• [Task details] Return, from the listing below, each line where the word "activation" appears.
(Raw data)
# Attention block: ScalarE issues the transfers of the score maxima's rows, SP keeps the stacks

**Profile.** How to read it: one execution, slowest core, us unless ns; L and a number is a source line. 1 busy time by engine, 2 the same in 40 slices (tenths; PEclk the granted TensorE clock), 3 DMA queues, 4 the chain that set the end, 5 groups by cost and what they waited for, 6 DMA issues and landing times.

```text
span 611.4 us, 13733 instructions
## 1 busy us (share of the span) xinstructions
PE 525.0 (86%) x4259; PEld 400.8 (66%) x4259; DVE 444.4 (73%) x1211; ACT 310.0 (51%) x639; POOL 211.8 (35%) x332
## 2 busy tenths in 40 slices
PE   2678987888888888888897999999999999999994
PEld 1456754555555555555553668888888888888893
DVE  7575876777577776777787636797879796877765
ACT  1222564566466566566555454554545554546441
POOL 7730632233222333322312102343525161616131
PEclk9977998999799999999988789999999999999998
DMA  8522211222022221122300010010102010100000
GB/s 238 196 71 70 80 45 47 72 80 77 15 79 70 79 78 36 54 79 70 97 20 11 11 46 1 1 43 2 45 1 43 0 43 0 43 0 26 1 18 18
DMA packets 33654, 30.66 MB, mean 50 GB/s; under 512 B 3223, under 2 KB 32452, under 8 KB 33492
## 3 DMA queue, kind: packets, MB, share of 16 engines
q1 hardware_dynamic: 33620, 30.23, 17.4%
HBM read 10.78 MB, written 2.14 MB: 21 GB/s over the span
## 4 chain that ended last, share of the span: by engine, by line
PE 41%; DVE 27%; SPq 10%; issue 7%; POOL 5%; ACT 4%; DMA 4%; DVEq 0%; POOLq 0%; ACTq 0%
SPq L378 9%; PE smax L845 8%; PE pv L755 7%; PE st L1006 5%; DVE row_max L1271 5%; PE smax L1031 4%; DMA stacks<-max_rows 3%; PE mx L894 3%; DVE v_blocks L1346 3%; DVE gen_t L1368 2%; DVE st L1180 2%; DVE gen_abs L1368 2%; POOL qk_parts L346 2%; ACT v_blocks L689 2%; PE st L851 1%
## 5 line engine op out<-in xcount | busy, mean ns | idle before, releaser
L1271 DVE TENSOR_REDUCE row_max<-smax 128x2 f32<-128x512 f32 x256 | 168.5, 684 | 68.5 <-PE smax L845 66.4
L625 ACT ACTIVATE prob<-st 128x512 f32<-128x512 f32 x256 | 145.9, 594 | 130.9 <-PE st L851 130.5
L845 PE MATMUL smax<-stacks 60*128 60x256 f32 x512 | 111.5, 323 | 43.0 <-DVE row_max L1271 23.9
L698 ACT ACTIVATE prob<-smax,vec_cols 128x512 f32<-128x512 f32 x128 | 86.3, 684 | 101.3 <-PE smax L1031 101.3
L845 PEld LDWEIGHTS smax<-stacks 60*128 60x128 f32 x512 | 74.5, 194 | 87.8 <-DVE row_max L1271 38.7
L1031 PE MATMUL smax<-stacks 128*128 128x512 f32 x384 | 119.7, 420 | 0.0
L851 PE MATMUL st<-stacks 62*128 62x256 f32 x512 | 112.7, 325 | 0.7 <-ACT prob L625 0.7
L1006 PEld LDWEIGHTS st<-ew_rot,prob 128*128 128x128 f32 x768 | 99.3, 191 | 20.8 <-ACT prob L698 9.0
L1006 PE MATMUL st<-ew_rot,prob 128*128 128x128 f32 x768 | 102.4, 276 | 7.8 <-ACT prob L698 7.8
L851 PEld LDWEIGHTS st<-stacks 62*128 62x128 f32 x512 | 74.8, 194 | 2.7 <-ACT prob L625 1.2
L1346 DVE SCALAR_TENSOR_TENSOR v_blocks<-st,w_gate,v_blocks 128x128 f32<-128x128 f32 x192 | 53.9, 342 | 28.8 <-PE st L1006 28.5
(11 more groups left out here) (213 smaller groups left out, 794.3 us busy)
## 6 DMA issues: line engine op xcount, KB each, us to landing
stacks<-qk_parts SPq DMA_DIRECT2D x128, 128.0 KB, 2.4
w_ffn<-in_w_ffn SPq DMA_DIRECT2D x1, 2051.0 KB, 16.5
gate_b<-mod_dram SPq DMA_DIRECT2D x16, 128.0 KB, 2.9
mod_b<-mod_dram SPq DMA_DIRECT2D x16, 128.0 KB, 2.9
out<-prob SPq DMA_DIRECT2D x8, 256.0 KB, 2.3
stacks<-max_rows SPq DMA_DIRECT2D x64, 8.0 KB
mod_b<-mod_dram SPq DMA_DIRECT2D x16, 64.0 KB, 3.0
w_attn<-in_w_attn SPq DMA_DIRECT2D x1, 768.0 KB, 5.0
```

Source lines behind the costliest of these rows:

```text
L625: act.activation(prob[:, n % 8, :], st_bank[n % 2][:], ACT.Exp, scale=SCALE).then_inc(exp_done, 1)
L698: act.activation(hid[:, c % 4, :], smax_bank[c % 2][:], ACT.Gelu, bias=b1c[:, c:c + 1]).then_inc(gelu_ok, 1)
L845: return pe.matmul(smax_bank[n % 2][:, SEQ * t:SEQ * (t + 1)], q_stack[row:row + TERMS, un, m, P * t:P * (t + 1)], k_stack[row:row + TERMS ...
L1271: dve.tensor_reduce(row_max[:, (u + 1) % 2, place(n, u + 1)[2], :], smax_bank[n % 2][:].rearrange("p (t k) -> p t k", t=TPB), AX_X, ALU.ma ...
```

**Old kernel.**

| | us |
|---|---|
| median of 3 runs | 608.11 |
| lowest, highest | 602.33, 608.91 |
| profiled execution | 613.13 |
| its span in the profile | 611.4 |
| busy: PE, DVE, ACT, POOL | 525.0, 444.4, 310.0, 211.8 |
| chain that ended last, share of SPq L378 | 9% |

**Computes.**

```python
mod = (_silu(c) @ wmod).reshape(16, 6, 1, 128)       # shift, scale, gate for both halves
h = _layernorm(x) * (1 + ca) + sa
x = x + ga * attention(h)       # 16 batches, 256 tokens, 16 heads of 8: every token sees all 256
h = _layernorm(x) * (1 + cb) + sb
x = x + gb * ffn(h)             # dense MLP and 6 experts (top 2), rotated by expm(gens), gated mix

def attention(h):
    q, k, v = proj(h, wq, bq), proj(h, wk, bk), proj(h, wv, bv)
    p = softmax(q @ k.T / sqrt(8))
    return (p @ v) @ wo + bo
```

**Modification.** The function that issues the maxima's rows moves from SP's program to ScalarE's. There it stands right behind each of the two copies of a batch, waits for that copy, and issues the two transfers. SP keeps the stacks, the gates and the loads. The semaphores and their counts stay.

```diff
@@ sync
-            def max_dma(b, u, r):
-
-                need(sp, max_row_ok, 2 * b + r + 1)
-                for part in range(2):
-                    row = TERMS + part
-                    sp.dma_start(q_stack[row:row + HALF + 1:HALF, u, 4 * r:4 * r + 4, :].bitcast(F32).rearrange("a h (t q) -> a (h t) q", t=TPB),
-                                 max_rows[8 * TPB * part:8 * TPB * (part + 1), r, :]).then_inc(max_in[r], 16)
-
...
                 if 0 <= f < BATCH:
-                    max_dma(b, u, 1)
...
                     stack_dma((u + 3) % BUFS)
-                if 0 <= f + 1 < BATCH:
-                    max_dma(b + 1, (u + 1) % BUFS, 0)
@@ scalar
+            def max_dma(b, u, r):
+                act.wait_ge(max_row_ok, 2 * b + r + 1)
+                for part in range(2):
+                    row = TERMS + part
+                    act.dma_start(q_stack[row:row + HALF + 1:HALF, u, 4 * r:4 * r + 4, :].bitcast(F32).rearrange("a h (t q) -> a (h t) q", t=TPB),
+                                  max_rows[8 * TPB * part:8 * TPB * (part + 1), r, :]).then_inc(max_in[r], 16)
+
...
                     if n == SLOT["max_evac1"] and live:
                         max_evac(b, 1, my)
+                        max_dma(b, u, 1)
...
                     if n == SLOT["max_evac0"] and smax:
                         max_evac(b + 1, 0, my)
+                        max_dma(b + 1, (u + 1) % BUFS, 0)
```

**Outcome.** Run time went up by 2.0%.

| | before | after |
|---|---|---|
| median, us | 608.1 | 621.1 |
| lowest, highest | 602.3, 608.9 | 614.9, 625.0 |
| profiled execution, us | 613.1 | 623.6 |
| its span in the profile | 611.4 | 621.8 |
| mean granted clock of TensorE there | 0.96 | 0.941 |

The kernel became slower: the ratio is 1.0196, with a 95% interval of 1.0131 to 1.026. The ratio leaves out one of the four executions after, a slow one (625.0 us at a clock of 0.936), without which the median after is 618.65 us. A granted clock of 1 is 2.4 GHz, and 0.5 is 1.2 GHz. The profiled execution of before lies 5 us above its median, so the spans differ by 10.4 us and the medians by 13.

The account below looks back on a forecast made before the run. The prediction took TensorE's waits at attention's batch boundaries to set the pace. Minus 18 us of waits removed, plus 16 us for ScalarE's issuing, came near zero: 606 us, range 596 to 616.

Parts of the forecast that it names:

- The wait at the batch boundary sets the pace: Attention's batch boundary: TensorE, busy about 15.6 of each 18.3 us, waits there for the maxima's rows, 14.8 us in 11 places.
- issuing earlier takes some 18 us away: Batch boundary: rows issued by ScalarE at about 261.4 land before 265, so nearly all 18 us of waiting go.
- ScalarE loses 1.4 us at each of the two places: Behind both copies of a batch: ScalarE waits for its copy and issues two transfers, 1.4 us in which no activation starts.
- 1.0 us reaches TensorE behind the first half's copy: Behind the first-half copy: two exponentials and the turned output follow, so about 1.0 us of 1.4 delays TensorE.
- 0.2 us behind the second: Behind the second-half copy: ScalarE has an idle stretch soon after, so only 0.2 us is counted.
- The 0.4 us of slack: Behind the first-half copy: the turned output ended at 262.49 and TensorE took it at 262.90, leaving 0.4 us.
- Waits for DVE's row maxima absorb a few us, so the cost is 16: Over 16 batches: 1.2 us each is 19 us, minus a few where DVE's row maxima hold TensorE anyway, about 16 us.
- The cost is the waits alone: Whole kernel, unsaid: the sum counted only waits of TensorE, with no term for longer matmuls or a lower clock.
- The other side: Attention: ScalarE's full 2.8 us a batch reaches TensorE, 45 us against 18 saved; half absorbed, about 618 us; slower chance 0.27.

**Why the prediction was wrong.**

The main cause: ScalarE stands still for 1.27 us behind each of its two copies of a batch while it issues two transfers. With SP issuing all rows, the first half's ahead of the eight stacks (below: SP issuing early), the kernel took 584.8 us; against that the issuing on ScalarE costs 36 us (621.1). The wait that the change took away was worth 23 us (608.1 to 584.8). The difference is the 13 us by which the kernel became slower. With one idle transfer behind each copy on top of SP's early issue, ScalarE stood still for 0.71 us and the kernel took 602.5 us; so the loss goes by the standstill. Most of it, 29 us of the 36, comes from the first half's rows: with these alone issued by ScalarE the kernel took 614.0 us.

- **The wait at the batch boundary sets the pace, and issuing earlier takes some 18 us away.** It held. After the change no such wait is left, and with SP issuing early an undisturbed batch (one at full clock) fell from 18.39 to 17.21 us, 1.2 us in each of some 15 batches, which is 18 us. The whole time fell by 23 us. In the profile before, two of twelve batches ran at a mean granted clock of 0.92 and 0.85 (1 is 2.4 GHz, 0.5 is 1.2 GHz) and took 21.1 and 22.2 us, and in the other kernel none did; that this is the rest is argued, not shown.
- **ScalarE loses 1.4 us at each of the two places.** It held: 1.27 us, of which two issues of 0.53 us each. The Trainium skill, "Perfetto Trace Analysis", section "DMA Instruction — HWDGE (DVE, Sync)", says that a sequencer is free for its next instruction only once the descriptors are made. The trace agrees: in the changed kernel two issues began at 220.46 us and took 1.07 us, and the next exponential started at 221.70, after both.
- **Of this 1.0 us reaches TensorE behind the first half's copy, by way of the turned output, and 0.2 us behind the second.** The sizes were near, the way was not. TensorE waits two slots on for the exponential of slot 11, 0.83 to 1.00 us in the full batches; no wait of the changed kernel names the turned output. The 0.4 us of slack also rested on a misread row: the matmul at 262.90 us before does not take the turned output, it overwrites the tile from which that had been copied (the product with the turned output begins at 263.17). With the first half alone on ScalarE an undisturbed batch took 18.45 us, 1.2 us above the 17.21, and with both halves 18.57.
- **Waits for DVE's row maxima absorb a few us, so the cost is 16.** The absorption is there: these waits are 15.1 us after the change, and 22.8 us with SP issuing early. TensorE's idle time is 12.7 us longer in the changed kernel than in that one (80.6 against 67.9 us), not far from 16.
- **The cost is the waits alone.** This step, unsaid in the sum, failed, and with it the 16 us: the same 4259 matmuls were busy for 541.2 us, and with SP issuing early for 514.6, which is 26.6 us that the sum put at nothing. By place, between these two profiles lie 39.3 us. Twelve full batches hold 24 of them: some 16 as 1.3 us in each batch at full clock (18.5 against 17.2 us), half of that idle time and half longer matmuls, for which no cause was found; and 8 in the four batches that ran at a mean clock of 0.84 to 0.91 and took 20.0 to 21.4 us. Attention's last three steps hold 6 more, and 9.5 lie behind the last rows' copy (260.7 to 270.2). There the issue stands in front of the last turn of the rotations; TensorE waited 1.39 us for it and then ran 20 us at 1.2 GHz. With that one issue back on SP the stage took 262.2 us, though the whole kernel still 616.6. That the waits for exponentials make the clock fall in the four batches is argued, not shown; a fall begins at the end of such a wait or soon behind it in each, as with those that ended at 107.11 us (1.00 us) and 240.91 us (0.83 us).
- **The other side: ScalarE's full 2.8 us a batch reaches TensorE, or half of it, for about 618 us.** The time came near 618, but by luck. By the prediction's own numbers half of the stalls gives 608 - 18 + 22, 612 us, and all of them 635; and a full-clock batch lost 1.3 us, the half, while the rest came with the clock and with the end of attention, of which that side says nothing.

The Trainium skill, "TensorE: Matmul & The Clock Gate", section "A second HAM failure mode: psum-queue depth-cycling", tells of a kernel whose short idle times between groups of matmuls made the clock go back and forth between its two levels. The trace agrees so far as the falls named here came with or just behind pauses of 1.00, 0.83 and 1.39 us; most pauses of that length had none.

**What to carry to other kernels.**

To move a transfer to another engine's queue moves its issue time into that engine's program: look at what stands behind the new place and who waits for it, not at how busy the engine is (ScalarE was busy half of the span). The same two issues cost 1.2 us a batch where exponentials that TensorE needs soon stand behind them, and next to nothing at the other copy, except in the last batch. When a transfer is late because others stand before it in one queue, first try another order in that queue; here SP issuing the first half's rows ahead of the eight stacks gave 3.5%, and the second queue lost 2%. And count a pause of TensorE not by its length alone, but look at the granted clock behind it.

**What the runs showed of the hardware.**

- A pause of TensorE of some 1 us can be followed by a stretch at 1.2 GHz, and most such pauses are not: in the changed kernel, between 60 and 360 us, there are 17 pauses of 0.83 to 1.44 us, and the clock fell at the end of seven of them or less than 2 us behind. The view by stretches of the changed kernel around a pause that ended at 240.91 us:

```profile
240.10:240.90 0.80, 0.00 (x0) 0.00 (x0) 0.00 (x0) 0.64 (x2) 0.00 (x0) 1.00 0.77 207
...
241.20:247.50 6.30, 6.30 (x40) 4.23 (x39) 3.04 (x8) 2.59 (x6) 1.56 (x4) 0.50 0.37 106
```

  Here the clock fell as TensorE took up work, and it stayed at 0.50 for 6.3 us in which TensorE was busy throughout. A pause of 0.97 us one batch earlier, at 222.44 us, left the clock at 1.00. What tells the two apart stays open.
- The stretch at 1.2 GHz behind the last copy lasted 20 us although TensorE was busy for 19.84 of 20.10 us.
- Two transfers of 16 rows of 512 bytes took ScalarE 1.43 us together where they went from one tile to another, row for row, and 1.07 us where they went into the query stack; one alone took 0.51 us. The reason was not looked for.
(End Raw data)
• [Output of the task]
L625: act.activation(prob[:, n % 8, :], st_bank[n % 2][:], ACT.Exp, scale=SCALE).then_inc(exp_done, 1)
L698: act.activation(hid[:, c % 4, :], smax_bank[c % 2][:], ACT.Gelu, bias=b1c[:, c:c + 1]).then_inc(gelu_ok, 1)
- ScalarE loses 1.4 us at each of the two places: Behind both copies of a batch: ScalarE waits for its copy and issues two transfers, 1.4 us in which no activation starts.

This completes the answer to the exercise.